I have mentioned multiple times throughout this post about results being in base case, but I do also have the results for my best and weak cases. Everything in this post thus far has been in my base case, unless otherwise notated, and so I think that I should also give you the end results for my other scenarios to further solidify my findings. I will not go into details as to what I think about revenues and costs or other items in best and weak scenarios, I will leave that to your curiosity and my Excel file, I will instead mention the end results: in my best case, I get a price per share of $121.15, and for my weak case, I get a price per share of $77.28, to reiterate, PYPL was trading at $66.71 per share, which further strengthens my view that the stock is undervalued.

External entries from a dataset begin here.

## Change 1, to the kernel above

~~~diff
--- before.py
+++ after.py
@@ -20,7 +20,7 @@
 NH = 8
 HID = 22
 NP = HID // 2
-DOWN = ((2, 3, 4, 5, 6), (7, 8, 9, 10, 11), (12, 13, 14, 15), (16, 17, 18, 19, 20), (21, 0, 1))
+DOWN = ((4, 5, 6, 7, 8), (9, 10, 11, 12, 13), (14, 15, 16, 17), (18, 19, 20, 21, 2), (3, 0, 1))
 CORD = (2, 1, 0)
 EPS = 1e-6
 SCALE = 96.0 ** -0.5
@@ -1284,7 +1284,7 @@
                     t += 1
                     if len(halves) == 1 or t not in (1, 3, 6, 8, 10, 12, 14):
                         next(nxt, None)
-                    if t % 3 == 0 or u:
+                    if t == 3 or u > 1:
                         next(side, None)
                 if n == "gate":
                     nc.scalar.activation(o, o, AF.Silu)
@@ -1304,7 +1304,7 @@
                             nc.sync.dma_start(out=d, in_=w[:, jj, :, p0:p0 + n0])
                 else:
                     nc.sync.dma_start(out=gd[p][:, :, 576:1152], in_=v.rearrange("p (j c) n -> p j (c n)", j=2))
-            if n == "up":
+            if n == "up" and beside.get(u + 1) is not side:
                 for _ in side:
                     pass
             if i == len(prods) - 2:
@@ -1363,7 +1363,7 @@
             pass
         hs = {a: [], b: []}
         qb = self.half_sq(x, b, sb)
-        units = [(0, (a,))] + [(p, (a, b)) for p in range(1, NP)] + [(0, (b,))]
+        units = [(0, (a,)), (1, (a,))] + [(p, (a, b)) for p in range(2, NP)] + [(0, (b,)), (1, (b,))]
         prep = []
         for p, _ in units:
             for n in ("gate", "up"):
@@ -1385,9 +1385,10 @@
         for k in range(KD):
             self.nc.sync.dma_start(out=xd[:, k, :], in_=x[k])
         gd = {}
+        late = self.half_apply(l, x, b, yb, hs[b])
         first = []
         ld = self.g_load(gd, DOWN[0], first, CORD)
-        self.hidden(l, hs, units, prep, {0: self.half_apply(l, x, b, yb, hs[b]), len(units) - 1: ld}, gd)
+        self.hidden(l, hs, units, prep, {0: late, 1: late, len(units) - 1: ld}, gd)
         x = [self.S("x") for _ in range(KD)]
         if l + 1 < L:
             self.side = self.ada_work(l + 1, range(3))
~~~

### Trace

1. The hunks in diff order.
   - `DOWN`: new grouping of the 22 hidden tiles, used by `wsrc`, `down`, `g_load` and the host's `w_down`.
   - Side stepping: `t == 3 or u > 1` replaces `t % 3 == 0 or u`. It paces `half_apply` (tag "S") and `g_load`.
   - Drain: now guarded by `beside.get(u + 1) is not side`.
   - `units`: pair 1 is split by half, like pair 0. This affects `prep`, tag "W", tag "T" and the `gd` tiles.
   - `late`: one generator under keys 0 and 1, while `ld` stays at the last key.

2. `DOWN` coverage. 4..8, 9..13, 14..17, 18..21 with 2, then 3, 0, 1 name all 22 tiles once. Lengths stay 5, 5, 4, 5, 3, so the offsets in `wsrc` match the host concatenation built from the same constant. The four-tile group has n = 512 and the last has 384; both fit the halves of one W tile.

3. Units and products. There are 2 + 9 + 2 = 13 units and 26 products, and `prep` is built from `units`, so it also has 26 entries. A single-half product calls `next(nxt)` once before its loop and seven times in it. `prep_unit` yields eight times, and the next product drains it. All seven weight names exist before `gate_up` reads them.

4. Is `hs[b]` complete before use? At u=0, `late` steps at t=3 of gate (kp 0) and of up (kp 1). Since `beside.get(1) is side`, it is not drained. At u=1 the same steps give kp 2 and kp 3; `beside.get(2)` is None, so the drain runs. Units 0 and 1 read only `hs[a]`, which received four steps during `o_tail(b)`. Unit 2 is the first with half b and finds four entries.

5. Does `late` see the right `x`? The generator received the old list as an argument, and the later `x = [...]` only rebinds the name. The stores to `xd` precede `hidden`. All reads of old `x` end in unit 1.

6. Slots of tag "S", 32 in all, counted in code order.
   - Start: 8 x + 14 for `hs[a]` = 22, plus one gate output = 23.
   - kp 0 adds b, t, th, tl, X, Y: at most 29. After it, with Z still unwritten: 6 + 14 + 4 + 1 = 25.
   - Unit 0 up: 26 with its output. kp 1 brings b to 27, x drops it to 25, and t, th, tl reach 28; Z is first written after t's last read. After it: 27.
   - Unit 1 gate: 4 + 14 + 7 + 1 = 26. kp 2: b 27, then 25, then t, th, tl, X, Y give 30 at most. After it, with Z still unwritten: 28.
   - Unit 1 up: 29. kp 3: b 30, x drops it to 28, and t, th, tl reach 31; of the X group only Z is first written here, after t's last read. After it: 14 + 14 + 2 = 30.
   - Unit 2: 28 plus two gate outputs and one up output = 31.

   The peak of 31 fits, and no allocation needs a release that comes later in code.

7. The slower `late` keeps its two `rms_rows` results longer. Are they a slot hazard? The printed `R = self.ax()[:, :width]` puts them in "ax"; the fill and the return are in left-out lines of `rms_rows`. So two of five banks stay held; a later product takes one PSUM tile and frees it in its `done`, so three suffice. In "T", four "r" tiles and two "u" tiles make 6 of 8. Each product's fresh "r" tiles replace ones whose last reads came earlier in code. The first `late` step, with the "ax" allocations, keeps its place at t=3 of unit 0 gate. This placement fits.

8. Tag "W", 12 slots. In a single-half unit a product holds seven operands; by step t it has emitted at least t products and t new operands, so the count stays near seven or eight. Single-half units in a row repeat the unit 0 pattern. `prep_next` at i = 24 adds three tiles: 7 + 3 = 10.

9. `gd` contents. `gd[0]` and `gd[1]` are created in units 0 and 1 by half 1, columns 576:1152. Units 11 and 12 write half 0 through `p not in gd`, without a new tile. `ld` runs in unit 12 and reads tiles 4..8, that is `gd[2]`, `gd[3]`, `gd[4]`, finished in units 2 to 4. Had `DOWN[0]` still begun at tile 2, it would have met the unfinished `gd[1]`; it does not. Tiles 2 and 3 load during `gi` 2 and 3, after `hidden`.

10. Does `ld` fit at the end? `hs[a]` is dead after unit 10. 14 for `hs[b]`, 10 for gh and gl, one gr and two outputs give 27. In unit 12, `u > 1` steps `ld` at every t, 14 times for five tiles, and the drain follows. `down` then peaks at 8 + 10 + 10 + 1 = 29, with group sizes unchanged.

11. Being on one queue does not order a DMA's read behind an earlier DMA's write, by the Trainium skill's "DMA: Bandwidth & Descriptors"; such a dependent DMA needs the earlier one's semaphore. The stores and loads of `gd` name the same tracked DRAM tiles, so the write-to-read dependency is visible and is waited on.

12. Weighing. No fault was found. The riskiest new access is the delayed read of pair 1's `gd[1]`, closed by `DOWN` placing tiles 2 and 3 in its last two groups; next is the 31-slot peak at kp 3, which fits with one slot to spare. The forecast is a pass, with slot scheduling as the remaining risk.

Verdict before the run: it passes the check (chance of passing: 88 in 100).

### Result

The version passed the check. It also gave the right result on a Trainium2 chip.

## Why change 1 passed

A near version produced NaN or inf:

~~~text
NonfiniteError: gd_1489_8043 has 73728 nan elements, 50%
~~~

Lets now look at how susceptible price per share is to changes in various variables. 


Images 1 and 2 show the relationship between WACC, long-term growth rate and EBITDA multiple. I mentioned before that I assumed a WACC of 11.02% for the entire projection period and so I wanted to see the price per share for other levels of WACC, and as you can see in image 1, if I assume the same TGR but a lower WACC, say 9.22%, I get a price per share of $135.47, and if I assume a WACC higher than 11.02%, say 12.02%, I get a price per share of $83.78. Image 2 tells a similar story, it shows the relationship between WACC and EBITDA multiple; I especially wanted to see the impact of changes in my EBITDA multiple assumptions because as I mentioned before, my multiple of 8x is an arbitrary number and to give it some semblance of credence, I wanted to look at the price per share at the same WACC but different multiples. As you can see, if I assume a WACC of 11.02% but a multiple of 7x, I get a price per share of $82.83, and if I assume a higher multiple, say 9x, I get a price per share of $97.45. I also looked at the impact of changes in operating margins, revenues, WACC, and EBITDA in FY '33, the results are down below and I'll let the numbers speak for themselves.  


Conclusion

It is entirely possible that you don't agree with any part of this valuation and for that reason, I have attached my Excel file below for you to inspect and dissect, and hopefully, you will reach the same inevitable conclusion that I did: PayPal is undervalued. I for one, will be incorporating PayPal in my portfolio as I sternly believe in the future that I have laid out for the company, and for you, I leave the decision in your capable hands.